Dunedin cruise image soured

Craig Harris
Craig Harris
Dunedin's reputation with cruise lines is among the world's worst, and behind the soured image are badly behaved tour operators, Cruise New Zealand says.

Complaints have been made about tour operators fighting among themselves, sleeping in vehicles to secure prime wharf positions and being abusive to cruise passengers at Port Chalmers. Accordingly, Port Otago has banned operators from the wharf for the next summer cruise season.

Cruise New Zealand chairman Craig Harris said allowing tour operators to solicit business on the wharf at Port Chalmers ''perplexed'' cruise lines. The move to deny wharf access was ''certainly a fundamental step in the right direction''.

"I have just come back from the United States, where 11 cruise lines harangued me about what was happening on the wharf in Dunedin.

"Nowhere else in the world are tour operators allowed on the wharf, and for good reason,'' Mr Harris said.

Cruise lines paid to berth at ports and expected a high level of security for passengers and crew.

They also expected passengers to move freely between cruise ships and destinations without being harassed by tour operators, Mr Harris said.

No other ports in New Zealand allowed private tour operators on wharves.

Vincent George Travel co-director Rosann Connolly, of Dunedin, said she had witnessed ''unruly behaviour'' by a handful of other operators. The changes had some disadvantages but, overall, were positive, she said.

"It will put the cowboys back on the ranch.''

Bus and Coach Association Otago/Southland branch chairman Malcolm Budd was pleased problems at the wharf had been recognised and addressed.

"Our association was appalled by what was happening - every Tom, Dick and Harry was hiring vans and going down to the wharf to make a quick buck,'' he said.

"It's a huge industry ... and a minority of private operators was jeopardising it,'' he said.

Last year, Cruise New Zealand estimated the 2012-13 cruise season would generate $42.8 million for Otago and account for 799 jobs in the region.

Tourism Dunedin chief executive Hamish Saxton said it was an ''overstatement'' Dunedin had a bad reputation as a cruise destination and the ''excellent'' efforts last year to deal with increased passenger and crew numbers should not be undermined by some ''minor incidents''.

Dunedin Host board cruise representative Andrew Whiley said the city had always done ''extremely'' well in welcoming visitors, which had to be maintained. ''It's just the bottom third which could be better and help lift the bar.''

Dunedin Mayor Dave Cull welcomed the changes.

"It's a very valuable industry for the city and cruise passengers are welcome guests, so it's regrettable if the first people they meet are rogues and scoundrels trying to fleece them for money,'' he said.

Port Otago commercial manager Peter Brown said a ''small minority'' of tour operators was at fault.

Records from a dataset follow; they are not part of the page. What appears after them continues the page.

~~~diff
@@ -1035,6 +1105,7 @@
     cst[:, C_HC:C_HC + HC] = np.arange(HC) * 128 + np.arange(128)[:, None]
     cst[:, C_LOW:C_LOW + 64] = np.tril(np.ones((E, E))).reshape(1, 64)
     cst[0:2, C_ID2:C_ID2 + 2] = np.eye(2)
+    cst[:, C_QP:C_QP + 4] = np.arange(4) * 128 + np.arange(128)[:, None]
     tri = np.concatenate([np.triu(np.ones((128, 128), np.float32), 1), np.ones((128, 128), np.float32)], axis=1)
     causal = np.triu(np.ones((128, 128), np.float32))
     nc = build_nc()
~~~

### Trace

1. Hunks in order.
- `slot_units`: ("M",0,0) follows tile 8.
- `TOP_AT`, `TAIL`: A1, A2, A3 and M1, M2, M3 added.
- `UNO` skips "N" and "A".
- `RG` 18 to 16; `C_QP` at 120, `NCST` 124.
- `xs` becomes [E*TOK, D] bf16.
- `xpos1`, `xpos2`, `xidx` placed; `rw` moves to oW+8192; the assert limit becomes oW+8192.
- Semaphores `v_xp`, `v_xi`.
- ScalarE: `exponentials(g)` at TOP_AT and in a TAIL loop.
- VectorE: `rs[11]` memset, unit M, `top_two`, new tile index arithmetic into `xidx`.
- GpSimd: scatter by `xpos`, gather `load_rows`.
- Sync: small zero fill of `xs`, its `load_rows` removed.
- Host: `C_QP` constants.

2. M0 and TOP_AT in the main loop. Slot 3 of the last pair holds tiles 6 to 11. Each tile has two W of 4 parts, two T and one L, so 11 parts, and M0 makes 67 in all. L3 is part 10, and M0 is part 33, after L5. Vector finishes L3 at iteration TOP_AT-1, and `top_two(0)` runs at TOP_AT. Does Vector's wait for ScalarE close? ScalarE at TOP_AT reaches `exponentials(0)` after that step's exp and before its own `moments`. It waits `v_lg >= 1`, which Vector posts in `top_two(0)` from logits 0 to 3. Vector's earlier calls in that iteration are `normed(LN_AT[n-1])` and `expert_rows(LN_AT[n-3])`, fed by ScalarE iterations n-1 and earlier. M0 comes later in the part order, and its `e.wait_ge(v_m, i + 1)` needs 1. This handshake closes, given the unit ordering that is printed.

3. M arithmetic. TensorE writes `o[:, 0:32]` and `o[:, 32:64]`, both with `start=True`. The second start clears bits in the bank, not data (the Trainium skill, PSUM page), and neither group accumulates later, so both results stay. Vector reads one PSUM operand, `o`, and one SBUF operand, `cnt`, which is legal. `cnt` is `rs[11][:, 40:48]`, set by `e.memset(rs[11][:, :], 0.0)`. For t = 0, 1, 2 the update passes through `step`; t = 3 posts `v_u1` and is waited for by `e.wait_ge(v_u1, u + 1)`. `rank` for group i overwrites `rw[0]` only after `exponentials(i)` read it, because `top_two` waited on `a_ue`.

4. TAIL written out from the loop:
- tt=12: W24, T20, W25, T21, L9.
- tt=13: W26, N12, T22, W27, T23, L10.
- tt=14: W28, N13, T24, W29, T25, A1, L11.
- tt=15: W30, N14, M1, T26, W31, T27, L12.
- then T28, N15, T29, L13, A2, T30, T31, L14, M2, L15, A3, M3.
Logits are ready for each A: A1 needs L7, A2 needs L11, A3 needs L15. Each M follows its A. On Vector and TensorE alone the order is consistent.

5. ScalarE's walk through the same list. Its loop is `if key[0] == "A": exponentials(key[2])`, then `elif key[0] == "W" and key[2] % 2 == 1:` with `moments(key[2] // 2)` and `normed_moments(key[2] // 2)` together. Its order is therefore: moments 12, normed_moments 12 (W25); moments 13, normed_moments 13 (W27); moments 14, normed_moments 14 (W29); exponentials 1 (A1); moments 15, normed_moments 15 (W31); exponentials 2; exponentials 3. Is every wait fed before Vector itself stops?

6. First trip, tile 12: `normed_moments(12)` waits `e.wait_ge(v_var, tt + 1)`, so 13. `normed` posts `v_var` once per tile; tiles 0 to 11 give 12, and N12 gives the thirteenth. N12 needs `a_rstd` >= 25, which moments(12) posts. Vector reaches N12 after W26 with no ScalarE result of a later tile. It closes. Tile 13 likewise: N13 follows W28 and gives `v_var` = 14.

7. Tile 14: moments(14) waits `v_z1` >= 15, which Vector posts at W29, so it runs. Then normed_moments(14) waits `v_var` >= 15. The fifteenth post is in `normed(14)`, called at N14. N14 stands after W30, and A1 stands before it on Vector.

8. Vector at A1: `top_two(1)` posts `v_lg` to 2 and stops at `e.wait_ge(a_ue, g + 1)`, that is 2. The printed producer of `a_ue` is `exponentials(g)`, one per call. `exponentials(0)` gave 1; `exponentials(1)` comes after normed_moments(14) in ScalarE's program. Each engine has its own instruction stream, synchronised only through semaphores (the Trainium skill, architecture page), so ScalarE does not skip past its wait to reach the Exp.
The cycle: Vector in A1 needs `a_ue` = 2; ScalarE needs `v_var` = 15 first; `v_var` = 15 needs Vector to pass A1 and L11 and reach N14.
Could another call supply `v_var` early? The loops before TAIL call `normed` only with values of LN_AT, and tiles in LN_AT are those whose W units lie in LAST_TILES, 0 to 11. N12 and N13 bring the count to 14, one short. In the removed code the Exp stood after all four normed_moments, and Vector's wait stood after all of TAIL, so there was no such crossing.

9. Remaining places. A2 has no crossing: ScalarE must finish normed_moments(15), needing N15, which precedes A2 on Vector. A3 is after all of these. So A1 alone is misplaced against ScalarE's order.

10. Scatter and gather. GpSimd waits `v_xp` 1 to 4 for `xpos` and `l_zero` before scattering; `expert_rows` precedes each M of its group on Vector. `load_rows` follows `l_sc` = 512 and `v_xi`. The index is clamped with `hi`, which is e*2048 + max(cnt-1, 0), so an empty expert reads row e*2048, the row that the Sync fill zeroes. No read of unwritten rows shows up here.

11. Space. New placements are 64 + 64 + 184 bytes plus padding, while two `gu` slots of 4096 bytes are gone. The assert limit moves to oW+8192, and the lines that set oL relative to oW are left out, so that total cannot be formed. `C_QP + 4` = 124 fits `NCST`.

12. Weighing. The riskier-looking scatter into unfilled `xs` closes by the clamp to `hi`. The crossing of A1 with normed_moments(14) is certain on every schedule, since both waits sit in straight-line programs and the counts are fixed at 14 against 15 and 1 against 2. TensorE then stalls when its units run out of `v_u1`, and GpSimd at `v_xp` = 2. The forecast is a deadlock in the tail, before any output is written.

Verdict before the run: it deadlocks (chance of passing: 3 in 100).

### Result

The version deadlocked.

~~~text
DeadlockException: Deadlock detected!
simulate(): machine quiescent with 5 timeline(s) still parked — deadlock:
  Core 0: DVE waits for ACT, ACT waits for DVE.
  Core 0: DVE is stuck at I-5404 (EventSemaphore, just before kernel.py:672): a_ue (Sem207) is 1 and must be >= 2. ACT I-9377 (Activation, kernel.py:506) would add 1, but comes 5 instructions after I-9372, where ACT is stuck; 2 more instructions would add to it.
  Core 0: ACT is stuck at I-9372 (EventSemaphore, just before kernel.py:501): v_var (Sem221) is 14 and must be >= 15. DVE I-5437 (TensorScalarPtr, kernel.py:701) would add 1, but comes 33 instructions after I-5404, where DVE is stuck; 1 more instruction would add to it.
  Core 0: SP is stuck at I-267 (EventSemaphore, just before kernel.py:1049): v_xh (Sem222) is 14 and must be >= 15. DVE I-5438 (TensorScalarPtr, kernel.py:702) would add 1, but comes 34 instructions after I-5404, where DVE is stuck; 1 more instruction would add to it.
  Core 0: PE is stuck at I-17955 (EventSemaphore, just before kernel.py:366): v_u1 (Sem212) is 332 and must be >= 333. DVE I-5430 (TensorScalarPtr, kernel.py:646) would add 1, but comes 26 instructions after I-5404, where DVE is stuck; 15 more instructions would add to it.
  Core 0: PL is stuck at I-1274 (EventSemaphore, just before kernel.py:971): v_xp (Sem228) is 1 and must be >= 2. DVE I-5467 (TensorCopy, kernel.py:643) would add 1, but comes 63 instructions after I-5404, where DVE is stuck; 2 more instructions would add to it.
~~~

Up to 47 tour providers accessed the wharf each cruise day during the 2012-13 season.

Last year, more than 400 people went through a cruise accreditation programme for tour operators, developed to ensure standards of service were maintained.

But the season was ''the worst on record'' for operator behaviour on the wharf.

Port Otago received complaints directly from passengers, cruise lines and other tour operators, as well as an expression of concern from Cruise New Zealand.

Some operators ''presented poorly'' after sleeping in their vehicles outside Port Otago gates, fought among themselves, abused passengers, delayed tours to secure more passengers and changed tour itineraries after passengers had paid for specific tours.

Some taxi drivers accessed the wharf, as taxis then changed their operation to tour providers, Mr Brown said.

It reflected badly on Port Otago, as well as Port Chalmers and Dunedin as a cruise destination, he said.

''The key thing for us is we have to provide a good experience for passengers and present a good front for Dunedin and Port Chalmers.''

From October, i-site staff will operate a marquee on the wharf to welcome passengers and organise tours.

They will collect payments, take a 12.5% commission and call tour operators to pick up paid passengers.

Before the season starts, all tour operators must register and undergo ''familiarisation'' with i-site staff, detailing tour itineraries, employees, minimum party sizes and vehicles used.

They must comply with operating guidelines set by i-site staff and wait outside the port gate until called.

All passengers not already booked on train or cruise ship tours will be channelled through the i-site marquee when leaving the wharf.

Taxis must wait outside the wharf at a designated area on Beach St and passenger drop-offs on the wharf must be permitted by ship masters.

''Business has mushroomed; far more operators are interested in being part of it and we've put a more professional structure,'' Mr Brown said.

To date, 84 cruise-ship bookings had been confirmed for the coming season. Last season, there were 89 bookings.

Dunedin i-site manager Louise van de Vlierd, who welcomed the new rules, said staff and resources would be shuffled to manage the extra workload.